[Task goal]
Report how many lines below include the string "carries". Please keep the reply to that number.

Data items:
----
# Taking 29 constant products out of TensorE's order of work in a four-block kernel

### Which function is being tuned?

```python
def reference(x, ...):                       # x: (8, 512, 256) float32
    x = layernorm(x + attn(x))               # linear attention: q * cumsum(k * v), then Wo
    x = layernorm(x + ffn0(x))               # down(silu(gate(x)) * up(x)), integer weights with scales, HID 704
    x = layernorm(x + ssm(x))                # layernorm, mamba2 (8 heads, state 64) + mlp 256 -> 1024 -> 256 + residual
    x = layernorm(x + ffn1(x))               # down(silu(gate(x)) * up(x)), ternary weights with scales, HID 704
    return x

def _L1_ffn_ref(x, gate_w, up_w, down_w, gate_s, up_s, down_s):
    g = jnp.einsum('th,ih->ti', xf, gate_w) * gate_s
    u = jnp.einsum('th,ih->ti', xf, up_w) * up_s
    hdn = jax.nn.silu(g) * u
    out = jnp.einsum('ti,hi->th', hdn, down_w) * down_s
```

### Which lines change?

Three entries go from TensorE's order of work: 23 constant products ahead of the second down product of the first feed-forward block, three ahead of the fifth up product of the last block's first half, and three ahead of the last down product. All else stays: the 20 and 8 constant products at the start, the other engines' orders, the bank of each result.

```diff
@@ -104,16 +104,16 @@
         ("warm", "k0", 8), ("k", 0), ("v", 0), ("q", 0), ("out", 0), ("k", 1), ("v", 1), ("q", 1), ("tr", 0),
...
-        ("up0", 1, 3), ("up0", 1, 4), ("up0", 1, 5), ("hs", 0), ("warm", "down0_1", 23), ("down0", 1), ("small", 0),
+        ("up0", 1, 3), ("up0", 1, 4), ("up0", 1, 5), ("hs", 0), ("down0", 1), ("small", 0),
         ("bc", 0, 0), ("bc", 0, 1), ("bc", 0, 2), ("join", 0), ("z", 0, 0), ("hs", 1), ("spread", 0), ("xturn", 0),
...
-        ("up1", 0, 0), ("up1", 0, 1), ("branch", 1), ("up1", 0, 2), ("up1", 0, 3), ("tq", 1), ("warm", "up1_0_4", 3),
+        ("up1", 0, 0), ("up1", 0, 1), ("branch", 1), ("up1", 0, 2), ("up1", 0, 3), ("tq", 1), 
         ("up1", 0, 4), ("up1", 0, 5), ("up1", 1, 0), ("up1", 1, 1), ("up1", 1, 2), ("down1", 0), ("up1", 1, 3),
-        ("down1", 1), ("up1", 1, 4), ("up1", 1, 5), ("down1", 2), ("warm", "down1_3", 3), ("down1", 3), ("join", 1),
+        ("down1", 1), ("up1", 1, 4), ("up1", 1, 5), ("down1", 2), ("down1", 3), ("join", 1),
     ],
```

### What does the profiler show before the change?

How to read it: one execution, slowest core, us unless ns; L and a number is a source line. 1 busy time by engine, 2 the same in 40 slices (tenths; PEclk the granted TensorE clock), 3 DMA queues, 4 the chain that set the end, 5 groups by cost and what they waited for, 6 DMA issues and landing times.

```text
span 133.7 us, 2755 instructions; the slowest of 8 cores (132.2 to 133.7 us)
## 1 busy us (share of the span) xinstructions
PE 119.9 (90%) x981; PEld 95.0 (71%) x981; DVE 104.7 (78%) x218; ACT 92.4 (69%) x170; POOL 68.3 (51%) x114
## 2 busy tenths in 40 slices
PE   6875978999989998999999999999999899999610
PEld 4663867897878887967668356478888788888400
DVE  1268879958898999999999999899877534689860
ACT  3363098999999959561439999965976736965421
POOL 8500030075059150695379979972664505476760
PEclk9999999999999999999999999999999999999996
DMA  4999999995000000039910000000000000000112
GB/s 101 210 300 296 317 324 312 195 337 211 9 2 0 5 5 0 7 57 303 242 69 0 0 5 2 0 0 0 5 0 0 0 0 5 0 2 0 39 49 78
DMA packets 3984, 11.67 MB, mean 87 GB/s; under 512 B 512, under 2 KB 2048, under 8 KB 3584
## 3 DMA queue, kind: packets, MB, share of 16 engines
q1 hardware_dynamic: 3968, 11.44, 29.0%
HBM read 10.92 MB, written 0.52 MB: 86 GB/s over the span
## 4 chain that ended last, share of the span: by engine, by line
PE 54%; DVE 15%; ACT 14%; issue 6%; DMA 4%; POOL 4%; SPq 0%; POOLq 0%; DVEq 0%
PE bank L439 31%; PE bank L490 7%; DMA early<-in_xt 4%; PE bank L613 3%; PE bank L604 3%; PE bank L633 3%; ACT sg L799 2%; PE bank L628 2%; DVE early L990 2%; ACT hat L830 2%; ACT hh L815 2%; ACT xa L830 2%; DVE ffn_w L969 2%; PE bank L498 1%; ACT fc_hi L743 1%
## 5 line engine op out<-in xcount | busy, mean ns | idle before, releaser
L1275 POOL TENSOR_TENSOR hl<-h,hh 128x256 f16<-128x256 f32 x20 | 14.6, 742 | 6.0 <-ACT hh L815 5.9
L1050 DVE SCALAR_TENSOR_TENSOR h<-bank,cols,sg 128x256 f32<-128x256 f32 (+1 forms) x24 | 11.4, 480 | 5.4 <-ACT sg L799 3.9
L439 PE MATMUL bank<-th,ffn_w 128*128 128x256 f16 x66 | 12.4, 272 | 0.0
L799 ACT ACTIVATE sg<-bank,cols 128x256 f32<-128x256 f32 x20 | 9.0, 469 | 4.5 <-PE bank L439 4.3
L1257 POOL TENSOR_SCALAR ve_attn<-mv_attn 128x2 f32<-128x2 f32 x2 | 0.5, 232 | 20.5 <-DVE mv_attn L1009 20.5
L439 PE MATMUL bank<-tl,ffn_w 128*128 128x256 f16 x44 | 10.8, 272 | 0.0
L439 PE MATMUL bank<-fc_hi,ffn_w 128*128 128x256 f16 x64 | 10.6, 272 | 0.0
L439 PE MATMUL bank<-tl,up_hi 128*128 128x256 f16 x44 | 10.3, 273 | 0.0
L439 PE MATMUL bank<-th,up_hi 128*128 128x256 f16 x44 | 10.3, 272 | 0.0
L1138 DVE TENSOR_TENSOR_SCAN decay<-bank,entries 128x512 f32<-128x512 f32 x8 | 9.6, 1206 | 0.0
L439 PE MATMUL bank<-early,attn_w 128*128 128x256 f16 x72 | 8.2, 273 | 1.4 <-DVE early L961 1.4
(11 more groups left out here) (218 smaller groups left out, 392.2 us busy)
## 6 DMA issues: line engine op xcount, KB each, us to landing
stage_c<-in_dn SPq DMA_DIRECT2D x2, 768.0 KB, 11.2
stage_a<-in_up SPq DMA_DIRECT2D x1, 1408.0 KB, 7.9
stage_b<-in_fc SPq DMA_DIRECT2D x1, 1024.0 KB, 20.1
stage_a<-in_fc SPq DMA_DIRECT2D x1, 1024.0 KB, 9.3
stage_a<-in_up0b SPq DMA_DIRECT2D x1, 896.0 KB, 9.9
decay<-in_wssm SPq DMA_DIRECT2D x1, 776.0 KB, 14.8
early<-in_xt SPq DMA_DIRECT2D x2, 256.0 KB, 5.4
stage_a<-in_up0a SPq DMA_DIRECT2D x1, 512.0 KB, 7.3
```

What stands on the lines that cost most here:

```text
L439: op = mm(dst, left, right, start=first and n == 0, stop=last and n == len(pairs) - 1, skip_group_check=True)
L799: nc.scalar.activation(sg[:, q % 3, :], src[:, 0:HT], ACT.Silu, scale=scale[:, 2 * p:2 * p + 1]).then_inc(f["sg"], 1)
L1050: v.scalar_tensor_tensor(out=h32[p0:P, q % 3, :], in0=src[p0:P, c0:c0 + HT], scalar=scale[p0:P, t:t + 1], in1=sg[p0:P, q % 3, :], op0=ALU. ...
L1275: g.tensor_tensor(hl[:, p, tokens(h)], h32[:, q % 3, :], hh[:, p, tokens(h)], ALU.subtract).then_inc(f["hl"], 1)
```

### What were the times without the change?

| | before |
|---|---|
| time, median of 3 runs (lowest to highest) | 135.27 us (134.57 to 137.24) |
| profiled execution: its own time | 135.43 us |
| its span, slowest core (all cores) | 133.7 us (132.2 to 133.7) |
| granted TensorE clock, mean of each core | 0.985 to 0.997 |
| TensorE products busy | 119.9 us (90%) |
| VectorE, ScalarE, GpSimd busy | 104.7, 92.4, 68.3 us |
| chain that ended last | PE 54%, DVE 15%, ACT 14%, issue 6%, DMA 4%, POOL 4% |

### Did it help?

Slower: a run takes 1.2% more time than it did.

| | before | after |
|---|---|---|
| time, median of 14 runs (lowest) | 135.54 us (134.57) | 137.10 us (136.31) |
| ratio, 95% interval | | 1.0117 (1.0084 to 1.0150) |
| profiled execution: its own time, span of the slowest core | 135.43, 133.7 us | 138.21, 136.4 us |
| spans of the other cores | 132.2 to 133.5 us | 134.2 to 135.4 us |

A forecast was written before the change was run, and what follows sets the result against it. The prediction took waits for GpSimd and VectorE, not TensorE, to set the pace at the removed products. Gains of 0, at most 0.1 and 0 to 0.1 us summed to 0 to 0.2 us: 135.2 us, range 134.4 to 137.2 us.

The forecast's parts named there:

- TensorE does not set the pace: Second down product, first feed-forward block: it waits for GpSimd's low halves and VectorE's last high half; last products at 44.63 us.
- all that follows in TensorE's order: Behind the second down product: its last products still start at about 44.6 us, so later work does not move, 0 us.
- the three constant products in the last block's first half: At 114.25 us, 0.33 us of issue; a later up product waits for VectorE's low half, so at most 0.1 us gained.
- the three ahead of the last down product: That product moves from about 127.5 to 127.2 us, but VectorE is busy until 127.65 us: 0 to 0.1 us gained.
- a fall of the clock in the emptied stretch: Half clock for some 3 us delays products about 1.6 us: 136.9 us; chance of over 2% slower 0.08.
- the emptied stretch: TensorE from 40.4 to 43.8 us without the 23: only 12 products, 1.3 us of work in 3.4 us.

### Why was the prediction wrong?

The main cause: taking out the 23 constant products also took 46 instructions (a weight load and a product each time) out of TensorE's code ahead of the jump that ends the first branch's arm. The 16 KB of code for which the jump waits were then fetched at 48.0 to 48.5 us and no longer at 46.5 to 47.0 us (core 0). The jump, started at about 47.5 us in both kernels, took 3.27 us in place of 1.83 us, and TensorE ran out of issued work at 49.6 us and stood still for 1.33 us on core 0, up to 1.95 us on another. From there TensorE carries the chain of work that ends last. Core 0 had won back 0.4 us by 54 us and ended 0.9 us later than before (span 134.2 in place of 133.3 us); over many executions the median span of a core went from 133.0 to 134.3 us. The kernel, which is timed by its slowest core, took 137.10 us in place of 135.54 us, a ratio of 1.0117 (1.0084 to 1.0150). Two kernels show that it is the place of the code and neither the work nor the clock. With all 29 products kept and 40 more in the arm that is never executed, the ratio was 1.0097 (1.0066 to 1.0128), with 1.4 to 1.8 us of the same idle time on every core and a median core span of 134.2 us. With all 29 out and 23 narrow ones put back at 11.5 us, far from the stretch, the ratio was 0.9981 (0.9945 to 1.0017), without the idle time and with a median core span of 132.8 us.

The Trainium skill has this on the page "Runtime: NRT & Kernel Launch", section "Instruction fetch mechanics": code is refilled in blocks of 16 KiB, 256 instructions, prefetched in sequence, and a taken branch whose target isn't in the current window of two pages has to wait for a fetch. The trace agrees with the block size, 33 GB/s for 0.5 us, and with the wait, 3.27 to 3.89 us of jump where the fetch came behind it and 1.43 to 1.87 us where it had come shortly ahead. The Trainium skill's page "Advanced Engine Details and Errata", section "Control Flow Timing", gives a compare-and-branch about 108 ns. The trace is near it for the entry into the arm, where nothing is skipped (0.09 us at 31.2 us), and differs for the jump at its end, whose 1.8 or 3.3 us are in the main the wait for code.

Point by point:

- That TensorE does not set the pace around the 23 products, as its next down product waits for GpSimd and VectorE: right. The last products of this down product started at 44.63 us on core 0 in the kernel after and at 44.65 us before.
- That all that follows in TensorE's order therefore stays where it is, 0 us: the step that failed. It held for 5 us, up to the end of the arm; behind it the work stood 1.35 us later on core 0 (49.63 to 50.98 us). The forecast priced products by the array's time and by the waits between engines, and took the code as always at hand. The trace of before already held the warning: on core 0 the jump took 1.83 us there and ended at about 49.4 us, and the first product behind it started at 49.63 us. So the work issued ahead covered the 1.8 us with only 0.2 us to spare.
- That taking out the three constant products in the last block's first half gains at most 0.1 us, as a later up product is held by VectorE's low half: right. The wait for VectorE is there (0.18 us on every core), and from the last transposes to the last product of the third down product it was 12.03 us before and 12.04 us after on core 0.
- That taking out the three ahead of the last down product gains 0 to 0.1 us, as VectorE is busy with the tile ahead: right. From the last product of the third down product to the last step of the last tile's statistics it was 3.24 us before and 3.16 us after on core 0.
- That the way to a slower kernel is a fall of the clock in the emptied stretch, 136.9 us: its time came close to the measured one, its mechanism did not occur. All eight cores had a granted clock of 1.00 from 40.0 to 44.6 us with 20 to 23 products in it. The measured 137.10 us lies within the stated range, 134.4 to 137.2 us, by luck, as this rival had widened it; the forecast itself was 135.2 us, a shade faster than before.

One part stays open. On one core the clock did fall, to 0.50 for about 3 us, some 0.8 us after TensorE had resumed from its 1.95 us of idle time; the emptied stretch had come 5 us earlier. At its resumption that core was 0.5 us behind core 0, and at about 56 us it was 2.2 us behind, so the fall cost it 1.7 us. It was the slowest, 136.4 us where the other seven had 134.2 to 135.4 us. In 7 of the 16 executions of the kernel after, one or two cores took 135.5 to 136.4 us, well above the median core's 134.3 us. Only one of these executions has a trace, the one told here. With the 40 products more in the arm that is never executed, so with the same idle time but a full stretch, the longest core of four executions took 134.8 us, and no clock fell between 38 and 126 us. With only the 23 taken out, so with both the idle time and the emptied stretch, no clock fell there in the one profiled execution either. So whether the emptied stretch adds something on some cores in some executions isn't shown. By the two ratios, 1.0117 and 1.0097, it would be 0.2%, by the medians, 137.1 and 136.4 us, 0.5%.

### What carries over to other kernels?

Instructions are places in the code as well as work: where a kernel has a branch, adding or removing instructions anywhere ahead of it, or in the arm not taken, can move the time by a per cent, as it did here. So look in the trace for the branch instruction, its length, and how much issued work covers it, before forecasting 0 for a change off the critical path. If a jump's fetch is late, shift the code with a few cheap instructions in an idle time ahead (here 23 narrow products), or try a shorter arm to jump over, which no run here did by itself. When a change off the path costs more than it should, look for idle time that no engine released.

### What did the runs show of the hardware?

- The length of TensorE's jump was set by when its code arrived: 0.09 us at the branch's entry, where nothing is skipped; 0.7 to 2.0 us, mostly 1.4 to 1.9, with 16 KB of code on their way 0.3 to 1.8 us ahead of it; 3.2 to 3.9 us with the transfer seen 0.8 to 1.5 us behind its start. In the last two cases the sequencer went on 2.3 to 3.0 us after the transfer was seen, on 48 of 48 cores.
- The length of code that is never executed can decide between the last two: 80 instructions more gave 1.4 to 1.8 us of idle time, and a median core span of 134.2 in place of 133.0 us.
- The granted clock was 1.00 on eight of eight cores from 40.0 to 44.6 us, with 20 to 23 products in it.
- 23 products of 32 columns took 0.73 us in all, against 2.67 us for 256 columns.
----
[Answer box]
2